2. The equations of motion for this system are derived by equating the acceleration with the negative gradient of the (specific) potential:
   
   $$\ddot{\mathbf{r}} = -\mbox{\boldmath$\nabla$}\Phi.$$
   
   
   For the $x$ component:
   
   $$\frac{d^2x}{dt^2} = - \frac{\partial \Phi}{\partial x} = -\frac{2x}{(1 + 2x^2 + 2y^2)^{3/2}} .$$
   
   
   Similarly for the $y$ component:
   
   $$\frac{d^2y}{dt^2} = - \frac{\partial \Phi}{\partial y} = -\frac{2y}{(1 + 2x^2 + 2y^2)^{3/2}} .$$
   
   

   To reduce these equations to first order, introduce $p = dx/dt$ and $q = dy/dt$, so
   

   $$\frac{dx}{dt} = p,   \frac{dp}{dt} = - \frac{2x}{(1 + 2x^2 ... ... q,   \frac{dq}{dt} = - \frac{2y}{(1 + 2x^2 + 2y^2)^{3/2}} .$$
   
   

   The code for solving this system is given at the end (integ2.c). It is analogous to integ1.c except now x[] and dxdt[] have four components each (e.g., x[] contains $x$, $p$, $y$, and $q$, in that order).

   1. The plots for these cases are given at the end. The result is a bound precessing orbit.

   2. The energy plots are given separately at the end. Note how $E$ remains bounded for LeapFrog (at least for the 3 smallest step sizes) but steadily decays for RK4. Also note that over a given interval the variation of $E$ is roughly inversely proportional to $h^2$ for LeapFrog and $h^4$ for RK4, similar to the first problem, though here we are comparing a function of the solution (namely energy), not the solution itself, so it is harder to derive the expected behavior.

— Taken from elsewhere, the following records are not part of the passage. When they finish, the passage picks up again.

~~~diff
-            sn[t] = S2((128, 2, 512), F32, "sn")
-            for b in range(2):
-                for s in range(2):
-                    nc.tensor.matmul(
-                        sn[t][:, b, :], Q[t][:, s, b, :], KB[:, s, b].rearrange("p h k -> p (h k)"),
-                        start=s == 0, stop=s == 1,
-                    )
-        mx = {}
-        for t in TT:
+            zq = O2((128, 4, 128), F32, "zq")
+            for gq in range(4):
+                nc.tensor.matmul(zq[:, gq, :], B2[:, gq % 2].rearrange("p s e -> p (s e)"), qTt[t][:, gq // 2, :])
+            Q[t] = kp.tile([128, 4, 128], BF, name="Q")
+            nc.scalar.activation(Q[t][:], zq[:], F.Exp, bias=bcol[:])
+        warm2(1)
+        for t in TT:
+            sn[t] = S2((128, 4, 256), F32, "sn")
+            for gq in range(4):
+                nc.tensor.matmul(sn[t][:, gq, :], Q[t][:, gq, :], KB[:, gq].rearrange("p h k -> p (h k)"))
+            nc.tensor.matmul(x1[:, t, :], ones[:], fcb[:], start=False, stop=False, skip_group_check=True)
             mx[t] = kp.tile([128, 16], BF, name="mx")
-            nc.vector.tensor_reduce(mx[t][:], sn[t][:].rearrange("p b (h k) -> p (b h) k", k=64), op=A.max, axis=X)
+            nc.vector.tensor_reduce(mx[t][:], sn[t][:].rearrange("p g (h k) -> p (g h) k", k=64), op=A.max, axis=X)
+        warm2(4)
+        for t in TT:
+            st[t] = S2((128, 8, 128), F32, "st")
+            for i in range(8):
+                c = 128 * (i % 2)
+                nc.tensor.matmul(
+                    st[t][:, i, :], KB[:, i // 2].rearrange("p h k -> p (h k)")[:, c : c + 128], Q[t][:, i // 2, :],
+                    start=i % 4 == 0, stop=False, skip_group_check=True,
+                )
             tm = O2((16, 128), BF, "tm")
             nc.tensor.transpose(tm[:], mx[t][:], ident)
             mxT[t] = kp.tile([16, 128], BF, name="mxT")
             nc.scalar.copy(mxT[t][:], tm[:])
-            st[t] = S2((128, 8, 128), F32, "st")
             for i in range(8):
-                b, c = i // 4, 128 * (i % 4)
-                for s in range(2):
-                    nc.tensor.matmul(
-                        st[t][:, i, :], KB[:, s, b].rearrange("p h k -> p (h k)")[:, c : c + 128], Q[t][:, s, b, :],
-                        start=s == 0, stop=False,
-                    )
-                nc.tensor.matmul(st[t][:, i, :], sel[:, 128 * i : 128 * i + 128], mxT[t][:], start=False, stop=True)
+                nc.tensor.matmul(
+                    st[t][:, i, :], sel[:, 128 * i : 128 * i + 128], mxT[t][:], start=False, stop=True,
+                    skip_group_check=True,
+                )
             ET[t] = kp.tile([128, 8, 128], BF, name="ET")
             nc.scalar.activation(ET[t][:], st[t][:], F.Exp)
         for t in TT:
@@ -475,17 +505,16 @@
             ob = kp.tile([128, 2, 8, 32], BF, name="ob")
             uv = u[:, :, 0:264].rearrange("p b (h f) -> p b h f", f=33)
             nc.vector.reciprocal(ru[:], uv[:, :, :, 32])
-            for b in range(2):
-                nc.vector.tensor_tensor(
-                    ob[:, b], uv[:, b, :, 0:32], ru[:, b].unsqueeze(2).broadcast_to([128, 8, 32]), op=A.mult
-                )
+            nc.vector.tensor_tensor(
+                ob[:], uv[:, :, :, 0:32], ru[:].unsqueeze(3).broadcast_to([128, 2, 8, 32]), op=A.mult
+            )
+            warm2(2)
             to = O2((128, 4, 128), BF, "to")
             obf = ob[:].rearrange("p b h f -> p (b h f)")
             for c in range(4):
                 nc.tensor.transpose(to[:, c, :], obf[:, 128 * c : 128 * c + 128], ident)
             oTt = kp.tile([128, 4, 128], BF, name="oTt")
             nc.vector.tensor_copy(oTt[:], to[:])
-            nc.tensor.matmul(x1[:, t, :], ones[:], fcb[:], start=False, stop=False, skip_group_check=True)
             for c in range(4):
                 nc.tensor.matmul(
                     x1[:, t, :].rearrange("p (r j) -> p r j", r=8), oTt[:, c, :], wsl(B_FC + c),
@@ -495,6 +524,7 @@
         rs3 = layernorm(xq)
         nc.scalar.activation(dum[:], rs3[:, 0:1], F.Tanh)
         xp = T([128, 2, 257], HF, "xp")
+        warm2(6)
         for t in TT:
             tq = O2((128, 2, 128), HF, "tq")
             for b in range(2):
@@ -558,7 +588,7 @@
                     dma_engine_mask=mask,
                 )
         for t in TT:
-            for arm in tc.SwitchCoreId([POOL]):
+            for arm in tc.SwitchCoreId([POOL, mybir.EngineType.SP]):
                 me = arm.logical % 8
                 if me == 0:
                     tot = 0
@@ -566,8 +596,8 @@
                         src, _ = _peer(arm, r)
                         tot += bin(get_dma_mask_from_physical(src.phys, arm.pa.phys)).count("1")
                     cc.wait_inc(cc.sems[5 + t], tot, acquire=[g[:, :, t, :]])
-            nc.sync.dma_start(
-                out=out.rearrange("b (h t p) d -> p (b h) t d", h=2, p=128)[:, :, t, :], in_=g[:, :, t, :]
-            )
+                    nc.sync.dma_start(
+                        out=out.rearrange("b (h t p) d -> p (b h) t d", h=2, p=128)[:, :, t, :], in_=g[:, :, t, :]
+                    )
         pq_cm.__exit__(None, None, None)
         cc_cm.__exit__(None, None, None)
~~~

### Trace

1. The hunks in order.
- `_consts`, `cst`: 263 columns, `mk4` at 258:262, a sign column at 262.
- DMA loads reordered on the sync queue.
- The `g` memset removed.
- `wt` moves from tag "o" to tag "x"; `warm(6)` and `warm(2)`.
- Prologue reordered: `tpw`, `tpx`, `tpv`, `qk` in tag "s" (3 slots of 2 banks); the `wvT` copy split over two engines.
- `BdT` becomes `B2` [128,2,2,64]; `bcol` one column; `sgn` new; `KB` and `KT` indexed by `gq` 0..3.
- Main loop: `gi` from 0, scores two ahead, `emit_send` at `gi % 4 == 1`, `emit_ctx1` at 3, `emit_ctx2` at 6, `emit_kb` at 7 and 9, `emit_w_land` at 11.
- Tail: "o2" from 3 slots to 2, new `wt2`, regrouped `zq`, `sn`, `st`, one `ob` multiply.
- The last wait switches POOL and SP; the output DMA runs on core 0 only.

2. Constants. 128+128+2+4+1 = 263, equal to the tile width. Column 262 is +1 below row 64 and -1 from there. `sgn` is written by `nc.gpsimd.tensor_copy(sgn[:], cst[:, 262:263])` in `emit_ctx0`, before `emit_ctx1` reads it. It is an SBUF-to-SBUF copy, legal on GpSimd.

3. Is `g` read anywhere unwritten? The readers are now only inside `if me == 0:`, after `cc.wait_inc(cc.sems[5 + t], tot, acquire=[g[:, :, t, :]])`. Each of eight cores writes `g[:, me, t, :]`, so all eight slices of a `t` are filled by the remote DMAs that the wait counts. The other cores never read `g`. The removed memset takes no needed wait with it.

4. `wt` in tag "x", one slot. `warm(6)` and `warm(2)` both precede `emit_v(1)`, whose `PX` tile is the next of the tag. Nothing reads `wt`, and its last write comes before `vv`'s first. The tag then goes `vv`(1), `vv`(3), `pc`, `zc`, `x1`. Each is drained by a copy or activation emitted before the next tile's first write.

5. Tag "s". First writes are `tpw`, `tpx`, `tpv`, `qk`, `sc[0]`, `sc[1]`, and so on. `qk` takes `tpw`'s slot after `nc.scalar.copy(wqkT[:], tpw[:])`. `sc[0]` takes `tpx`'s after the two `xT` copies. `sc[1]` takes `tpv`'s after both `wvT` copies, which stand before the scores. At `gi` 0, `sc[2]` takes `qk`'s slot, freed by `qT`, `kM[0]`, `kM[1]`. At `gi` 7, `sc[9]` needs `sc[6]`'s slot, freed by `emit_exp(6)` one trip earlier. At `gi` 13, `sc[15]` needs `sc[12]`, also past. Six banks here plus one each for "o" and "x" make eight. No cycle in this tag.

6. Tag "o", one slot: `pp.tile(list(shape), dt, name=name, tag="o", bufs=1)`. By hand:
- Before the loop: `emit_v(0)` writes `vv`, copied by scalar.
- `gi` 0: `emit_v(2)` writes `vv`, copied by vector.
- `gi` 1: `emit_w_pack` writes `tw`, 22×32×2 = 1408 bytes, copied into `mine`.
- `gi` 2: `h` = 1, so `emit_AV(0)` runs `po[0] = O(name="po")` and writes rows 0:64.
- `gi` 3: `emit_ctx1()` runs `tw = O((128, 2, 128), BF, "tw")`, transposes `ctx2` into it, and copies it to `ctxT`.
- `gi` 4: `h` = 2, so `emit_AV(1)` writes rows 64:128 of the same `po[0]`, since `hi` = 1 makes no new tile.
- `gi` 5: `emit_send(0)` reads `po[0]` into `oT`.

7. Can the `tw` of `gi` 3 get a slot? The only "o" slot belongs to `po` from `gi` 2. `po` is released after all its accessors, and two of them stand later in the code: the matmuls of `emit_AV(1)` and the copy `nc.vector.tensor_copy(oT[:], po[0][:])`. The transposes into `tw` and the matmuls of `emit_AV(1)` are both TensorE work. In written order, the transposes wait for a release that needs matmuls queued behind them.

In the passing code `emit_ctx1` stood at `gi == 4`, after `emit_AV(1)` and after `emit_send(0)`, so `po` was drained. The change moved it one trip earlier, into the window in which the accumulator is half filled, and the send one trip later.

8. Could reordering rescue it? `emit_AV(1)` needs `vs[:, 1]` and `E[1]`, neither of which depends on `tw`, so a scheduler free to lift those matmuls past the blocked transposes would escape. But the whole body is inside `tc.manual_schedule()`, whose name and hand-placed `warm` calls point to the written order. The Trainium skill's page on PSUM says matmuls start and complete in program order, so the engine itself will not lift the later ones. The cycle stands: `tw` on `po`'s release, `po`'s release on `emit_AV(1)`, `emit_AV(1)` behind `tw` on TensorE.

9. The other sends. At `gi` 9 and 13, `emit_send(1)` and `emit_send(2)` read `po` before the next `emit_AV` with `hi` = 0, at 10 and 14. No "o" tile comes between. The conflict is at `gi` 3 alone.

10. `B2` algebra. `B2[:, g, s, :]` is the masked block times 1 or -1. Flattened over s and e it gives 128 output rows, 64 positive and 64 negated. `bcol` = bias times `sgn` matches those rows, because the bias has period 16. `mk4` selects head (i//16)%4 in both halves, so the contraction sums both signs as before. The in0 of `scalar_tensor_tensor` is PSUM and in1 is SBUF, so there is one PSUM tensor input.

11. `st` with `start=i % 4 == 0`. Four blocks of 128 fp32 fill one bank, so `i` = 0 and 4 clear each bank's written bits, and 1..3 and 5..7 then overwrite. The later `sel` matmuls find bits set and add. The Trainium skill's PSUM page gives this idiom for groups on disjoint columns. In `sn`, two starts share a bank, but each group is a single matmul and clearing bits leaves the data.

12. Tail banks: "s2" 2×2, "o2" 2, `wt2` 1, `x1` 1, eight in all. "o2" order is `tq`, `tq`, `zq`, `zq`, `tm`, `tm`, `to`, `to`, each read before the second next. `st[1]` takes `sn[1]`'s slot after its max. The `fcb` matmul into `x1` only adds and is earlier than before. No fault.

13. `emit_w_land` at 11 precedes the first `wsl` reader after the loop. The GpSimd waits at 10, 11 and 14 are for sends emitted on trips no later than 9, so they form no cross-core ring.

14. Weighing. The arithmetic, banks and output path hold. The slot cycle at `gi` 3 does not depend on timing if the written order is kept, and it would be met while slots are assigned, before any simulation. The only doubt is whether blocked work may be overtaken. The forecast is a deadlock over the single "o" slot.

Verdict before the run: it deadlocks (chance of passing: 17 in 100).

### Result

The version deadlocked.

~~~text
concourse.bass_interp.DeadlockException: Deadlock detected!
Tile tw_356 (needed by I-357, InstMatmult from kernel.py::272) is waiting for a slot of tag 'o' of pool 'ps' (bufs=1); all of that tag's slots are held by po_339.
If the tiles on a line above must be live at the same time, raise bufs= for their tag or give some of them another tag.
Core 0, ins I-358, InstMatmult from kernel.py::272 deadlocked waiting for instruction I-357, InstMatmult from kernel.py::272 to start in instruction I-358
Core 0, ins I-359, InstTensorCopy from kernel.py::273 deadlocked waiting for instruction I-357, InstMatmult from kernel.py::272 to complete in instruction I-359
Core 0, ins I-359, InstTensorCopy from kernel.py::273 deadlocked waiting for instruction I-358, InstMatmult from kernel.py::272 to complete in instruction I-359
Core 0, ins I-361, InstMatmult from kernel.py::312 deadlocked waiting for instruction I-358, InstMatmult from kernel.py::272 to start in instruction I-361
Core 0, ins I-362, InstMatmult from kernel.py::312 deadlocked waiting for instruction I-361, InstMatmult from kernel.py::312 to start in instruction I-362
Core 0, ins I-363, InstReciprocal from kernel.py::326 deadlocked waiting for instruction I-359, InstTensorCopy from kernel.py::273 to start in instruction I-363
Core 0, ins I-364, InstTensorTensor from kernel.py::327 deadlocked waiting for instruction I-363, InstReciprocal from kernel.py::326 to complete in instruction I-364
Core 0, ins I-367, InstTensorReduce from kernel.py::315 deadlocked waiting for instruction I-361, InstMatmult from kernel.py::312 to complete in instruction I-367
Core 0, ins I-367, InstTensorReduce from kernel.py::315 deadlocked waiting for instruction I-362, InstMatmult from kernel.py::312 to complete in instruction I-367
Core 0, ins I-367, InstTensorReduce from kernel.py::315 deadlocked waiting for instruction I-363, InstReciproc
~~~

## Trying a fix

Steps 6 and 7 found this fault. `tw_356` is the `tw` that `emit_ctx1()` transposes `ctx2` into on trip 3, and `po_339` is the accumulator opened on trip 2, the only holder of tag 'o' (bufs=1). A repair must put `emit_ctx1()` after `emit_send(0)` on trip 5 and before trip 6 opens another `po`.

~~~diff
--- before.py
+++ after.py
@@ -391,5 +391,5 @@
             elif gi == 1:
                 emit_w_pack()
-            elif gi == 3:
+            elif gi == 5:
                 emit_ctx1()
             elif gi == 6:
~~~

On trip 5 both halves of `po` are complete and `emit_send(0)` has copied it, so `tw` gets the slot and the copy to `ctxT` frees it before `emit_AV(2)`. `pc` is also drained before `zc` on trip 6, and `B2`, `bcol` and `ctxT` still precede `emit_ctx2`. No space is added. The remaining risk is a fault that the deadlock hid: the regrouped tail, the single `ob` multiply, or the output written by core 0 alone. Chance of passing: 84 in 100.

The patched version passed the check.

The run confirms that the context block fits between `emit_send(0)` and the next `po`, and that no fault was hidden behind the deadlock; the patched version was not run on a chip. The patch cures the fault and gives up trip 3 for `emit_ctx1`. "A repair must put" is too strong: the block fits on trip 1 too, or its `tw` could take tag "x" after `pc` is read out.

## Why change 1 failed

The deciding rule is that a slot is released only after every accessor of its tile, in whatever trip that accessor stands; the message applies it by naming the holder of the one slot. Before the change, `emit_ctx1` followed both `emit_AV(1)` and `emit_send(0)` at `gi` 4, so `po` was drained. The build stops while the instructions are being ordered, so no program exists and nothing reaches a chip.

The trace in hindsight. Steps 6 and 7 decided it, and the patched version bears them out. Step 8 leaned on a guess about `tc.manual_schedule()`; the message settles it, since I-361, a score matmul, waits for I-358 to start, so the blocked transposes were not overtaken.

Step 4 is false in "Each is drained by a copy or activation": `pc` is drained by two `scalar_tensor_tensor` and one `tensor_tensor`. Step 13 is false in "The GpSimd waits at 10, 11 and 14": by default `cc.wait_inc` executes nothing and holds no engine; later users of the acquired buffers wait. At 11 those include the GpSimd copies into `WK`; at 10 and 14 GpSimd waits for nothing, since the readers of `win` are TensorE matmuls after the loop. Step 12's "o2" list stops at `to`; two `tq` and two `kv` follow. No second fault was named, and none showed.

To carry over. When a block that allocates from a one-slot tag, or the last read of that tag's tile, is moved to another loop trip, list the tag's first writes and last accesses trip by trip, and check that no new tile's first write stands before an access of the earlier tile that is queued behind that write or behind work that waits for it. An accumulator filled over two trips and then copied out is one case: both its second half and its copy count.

3. In this case the equations are already first-order, so no transformations are required. The code (integ3.c) is given at the end, followed by the phase diagrams for each of the 4 values of $h$. Notice the spiral instability at large $h$ (the color coding is as follows: the yellow X indicates the starting point, red indicates the first third of the simulation, green the middle third, blue the final third). With the smaller $h$ values it is evident that the two populations are stable and cyclical, so long as $q < 1$ (the plots are for $q = 0$). However, for $1 \le q \lesssim 1.25$, the foxes get ``wiped out'' (population drops below $10^{-9}$) but the rabbits survive. For $q \gtrsim 1.25$, the rabbits get wiped out too (the solution goes from the X to the origin). The critical $q$ values were arrived at by trial and error, not root finding, using a stepsize of 0.1. Note that the code checks to make sure no populations go negative (which could happen due to numerical overshooting).